All of this hit me today as I spent an early afternoon walking around Chinatown in NYC. My Dad used to take our whole family here on foot, many times every year when I was a child. I remember being so impressed with his ability to navigate an enclave so very foreign, and I remember thinking that if he knows how to get a great meal and have a good time in Chinatown for a tiny amount of money and only a few words of Chinese, he must really be able to do anything! I carried this sense of awe with me when I backpacked around the world.
NYC's Chinatown is about the only place that evokes such a rich and complex feeling of nostalgia in me. It has that 'the old neighborhood where I grew up' feeling for me, even though I never lived there. Being there again brings back a rush of memories, and getting swept back in time by gritty little noodle shops, cramped tenements, and phone booths with pagodas on them makes me almost want to believe again that there's a boundless amount of world out there for me to see, and all I have to do is ask my dad, because he always knows the way.

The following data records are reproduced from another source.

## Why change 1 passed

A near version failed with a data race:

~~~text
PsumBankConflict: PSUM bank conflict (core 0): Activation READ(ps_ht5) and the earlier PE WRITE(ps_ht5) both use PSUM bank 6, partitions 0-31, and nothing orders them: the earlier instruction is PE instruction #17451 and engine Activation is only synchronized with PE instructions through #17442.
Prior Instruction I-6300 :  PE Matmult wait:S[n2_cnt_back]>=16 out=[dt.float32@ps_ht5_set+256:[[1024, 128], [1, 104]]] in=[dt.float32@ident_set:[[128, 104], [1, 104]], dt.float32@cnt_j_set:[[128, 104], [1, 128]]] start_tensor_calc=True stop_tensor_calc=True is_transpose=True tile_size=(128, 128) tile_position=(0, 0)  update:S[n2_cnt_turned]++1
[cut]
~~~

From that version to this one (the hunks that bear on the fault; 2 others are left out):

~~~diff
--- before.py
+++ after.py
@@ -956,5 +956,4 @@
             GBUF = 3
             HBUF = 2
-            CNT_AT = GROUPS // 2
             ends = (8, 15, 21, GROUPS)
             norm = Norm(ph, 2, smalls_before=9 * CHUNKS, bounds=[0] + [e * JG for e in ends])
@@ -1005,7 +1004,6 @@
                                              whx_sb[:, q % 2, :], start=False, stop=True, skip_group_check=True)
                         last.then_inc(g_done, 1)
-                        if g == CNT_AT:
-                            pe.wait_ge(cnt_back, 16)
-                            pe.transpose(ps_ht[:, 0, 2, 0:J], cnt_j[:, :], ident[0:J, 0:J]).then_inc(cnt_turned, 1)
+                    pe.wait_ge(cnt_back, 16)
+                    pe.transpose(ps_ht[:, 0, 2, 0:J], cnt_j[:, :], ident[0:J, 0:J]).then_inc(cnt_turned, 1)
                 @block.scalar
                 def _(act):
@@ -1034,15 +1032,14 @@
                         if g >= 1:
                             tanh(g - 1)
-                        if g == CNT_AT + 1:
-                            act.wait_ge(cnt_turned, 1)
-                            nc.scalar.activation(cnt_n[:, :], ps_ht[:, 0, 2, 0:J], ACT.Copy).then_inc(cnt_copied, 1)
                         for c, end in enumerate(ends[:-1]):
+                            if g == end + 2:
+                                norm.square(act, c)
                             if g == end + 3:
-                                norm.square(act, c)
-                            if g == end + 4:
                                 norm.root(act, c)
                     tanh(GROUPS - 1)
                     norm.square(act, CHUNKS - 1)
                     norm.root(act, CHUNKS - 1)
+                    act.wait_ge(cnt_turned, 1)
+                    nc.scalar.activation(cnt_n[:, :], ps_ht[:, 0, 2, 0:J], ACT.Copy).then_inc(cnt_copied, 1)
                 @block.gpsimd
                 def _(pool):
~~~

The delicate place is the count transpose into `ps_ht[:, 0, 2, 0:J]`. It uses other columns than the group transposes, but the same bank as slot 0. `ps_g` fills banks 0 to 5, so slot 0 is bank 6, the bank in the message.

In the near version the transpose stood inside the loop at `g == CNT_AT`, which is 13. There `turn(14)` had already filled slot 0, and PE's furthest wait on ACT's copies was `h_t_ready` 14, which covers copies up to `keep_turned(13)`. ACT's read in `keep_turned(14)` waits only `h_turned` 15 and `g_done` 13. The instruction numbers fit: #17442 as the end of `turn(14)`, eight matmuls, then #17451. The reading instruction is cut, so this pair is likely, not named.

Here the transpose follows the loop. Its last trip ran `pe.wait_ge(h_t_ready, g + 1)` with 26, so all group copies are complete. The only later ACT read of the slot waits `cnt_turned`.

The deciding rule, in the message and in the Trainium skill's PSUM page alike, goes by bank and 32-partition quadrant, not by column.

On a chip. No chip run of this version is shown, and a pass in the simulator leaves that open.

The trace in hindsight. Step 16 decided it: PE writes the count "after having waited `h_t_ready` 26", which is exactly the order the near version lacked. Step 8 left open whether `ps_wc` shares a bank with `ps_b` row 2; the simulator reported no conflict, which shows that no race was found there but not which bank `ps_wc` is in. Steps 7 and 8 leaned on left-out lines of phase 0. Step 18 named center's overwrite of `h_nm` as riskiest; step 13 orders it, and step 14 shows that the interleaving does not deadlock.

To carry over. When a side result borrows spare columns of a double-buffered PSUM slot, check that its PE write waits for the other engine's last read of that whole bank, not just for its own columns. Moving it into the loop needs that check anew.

But I now know this isn't true. I can explore, and SHOULD explore, but I'm on my own when it comes to figuring out what it all means, where I ought to be headed, and where I'm inevitably headed.
I don't want my own kids to spend their first few years of life assuming that I'm perfect, and have all the answers, just because I'm their dad and I love and take care of them. I'd rather they realize as early as possible that we living, thinking beings cling to each other to stay afloat on this uncharted whitewater raft ride called life, but that none of us is a rock that will always be there to cling to no matter how many waves wash over it.